As Heidegger insists, one problem with earlier empathy theorists was that they failed to realize to what extent the very notion of empathy is committed to a problematic ontological assumption. The assumption is that the I is at first at home in its own ego-sphere and must then subsequently exit that sphere and enter the alien sphere of the other in order to establish a connection. This is all wrong. Indeed, it is an artificial attempt to solve a pseudo-problem, since Dasein is already from the start outside, and this is also where it encounters the other:

It is assumed that a subject is encapsulated within itself and now has the task of empathizing with another subject. This way of formulating the question is absurd, since there never is such a subject in the sense it is assumed here. If the constitution of what is Dasein is instead regarded without presuppositions as in-being and being-with in the presuppositionless immediacy of everydayness, it then becomes clear that the problem of empathy is just as absurd as the question of the reality of the external world” (1985: 243).

In addition, the empathy theorists failed to grasp to what extent empathy rather than constituting our being-with is first possible on its basis (Heidegger 1996: 117), or as Heidegger writes in Einleitung in die Philosophie:

The With-one-another [Miteinander] cannot be explained through the I-Thou relation, but rather conversely: this I-Thou relation presupposes for its inner possibility that Dasein functioning as I and also as Thou is determined as with-one-another; indeed even more: even the self-comprehension of an I and the concept of I-ness arise only on the basis of the with-one-another, not from the I-Thou relation (Heidegger 2001: 145–146).

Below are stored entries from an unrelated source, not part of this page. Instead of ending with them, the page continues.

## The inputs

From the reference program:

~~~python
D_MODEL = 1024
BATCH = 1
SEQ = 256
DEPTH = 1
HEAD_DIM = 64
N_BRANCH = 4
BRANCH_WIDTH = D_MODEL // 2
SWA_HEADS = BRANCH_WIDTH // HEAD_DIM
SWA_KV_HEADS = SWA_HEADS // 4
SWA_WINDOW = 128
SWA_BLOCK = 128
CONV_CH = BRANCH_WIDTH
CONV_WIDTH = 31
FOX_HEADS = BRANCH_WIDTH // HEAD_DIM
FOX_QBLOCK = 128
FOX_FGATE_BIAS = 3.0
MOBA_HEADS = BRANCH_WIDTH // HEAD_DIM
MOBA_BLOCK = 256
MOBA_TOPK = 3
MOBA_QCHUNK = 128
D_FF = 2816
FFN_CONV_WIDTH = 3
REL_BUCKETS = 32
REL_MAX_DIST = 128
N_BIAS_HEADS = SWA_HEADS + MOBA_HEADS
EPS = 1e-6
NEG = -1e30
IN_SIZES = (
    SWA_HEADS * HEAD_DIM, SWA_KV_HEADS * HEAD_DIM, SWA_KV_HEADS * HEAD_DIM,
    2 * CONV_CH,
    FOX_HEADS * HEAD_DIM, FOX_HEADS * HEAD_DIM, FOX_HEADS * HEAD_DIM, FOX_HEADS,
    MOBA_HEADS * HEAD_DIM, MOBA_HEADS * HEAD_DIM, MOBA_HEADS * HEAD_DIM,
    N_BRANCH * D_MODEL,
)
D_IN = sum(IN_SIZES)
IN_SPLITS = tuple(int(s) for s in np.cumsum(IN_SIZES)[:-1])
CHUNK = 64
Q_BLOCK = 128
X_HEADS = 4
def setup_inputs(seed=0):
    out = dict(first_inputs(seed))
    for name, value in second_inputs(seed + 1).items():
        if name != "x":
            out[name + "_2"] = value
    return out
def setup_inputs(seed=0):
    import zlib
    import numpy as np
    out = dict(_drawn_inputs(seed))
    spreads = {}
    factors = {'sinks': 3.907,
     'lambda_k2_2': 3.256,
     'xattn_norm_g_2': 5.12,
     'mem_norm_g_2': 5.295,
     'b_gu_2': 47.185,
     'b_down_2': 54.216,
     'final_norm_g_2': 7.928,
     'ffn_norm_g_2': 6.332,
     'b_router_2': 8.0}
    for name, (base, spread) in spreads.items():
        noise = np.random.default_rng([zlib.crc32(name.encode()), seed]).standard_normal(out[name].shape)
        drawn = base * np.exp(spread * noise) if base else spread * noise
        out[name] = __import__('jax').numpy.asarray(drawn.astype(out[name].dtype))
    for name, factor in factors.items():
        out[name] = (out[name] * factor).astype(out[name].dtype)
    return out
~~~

2 The importance of reciprocity

Whatever one holds of Heidegger’s positive account, it should be clear that his characterization of empathy has little in common with the account(s) offered by other phenomenologists. Those who did work on empathy did not conceive of it as a process where one tries to worm one’s way into the other’s inner realm, nor for that matter as some kind of bridge connecting two essentially closed-off interiorities. On the contrary, in their analysis of empathy, phenomenologists such as Husserl, Scheler and Stein very much emphasized the expressive, embodied and intentional nature of the empathizing and empathized subjects (Zahavi 2014b). When I empathically understand the embodied other, the other is not given to me as a pure nucleus of experience, but as a centre of intentionality, as a different perspective on the very world that I also inhabit. Rather than facing the other as an isolated object, her intentionality will pull me along and make me co-attend her worldly objects. As Husserl writes,

Regardless of how one describes this experiencing-of-another […] more precisely – whether it be called ‘empathy’ or ‘comprehending experiencing’ or whatever else – it remains a form of experience. We refer to this now, in order to point out that conjointly with the empathic experience of the other the following peculiarity accrues: when comprehending his experiencing, my experience normally passes through his experiencing and reaches all the way through to what he experiences (Husserl 2008: 617).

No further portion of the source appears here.